Het hof acht niet bewezen hetgeen verdachte meer of anders is tenlastegelegd dan hierboven is bewezenverklaard, zodat deze daarvan behoort te worden vrijgesproken.
Strafbaarheid van het bewezenverklaarde
het primair bewezen verklaarde levert op:
diefstal door twee of meer verenigde personen,
zulks terwijl tijdens het plegen van voornoemd misdrijf nog geen vijf jaren zijn verlopen sedert een veroordeling van de schuldige tot gevangensistraf wegens een daaraan soortgelijk misdrijf in kracht van gewijsde is gegaan.
Strafbaarheid van de verdachte
Verdachte is strafbaar aangezien geen omstandigheid is gebleken of aannemelijk geworden die verdachte niet strafbaar zou doen zijn.
Oplegging van straf en/of maatregel
De hierna te melden strafoplegging is in overeenstemming met de aard en de ernst van het bewezenverklaarde en de omstandigheden waaronder dit is begaan, mede gelet op de persoon van verdachte, zoals van een en ander bij het onderzoek ter terechtzitting is gebleken.
De verdachte heeft zich, samen met zijn mededader, schuldig gemaakt aan winkeldiefstal.
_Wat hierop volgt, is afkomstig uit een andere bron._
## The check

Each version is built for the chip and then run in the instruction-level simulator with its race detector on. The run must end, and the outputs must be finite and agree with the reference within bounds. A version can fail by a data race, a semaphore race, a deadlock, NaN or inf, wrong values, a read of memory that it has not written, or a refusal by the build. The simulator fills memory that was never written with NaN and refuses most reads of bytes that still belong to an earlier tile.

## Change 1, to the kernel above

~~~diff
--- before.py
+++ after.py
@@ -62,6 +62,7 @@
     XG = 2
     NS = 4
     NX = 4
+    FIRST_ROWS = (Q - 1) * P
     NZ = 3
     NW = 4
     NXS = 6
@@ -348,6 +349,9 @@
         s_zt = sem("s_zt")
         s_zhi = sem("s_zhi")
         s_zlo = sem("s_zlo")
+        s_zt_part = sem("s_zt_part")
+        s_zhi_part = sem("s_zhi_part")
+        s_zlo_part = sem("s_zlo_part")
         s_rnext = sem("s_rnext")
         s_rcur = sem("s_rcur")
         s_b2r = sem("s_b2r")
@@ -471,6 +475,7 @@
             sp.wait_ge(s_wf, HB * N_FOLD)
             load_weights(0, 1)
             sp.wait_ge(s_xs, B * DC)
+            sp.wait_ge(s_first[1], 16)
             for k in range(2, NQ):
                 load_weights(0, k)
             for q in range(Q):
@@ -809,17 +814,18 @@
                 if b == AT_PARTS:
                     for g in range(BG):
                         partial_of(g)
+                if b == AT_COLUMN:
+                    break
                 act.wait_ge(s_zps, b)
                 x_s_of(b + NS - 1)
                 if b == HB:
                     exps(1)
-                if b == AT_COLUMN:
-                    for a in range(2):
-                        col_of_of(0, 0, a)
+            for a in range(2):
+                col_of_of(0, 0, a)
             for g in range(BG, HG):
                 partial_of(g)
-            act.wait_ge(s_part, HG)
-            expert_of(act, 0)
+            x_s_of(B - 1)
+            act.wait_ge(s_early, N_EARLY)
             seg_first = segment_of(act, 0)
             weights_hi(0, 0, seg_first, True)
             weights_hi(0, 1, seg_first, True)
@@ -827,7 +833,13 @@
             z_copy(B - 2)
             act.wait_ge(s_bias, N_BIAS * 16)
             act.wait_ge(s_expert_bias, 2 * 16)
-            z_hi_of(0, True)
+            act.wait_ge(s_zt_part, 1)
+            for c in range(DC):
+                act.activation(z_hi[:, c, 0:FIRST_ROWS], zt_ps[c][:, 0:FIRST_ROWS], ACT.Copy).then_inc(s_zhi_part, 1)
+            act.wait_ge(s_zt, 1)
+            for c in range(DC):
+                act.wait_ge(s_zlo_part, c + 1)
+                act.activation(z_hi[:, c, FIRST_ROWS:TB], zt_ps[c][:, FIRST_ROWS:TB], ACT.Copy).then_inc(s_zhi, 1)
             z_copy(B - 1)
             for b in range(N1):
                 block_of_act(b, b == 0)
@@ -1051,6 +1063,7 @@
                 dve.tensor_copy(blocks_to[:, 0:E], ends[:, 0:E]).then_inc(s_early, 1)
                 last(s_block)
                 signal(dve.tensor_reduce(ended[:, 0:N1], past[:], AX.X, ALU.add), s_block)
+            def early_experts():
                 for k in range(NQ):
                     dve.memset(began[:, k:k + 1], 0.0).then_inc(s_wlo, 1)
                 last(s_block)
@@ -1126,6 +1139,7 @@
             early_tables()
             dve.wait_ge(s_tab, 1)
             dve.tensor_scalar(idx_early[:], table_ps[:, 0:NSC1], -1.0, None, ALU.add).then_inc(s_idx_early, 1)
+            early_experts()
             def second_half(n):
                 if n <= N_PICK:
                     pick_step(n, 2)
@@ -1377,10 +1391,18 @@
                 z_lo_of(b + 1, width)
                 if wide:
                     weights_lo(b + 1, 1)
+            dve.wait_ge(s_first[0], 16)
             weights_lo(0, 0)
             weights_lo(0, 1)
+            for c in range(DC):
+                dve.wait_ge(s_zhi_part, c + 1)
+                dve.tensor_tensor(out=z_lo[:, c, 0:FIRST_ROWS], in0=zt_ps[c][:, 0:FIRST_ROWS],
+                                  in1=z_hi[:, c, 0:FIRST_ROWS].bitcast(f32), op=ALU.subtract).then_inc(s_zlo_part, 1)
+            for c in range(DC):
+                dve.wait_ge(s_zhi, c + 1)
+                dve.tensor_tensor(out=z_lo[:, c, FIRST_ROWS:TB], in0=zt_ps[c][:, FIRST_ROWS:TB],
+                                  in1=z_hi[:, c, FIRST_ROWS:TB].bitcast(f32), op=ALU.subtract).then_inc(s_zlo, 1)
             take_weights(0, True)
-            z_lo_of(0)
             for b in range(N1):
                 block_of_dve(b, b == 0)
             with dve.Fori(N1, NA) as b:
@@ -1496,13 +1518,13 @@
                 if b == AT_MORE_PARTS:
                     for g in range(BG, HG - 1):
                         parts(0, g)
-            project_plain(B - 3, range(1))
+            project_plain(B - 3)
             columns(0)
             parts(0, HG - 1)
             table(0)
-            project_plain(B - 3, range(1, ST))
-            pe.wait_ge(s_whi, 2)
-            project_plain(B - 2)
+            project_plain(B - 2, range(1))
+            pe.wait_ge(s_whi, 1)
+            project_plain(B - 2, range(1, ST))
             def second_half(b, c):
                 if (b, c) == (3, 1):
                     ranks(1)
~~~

Winkeldiefstal is een delict, dat hinder, schade en ergernis veroorzaakt voor de gedupeerde ondernemer. De verdachte heeft kennelijk alleen gehandeld vanuit het oogpunt van eigen bevoordeling en heeft er blijk van gegeven geen respect te hebben voor de eigendomsrechten van een ander. Daarbij komt dat verdachte met zijn mededader het misdrijf op een geraffineerde manier heeft voorbereid en uitgevoerd.
Voorts blijkt uit het de verdachte betreffend uittreksel uit de justitiële documentatie van 22 juli 2011 dat de verdachte vele malen is veroordeeld ter zake van soortgelijke vermogensdelicten.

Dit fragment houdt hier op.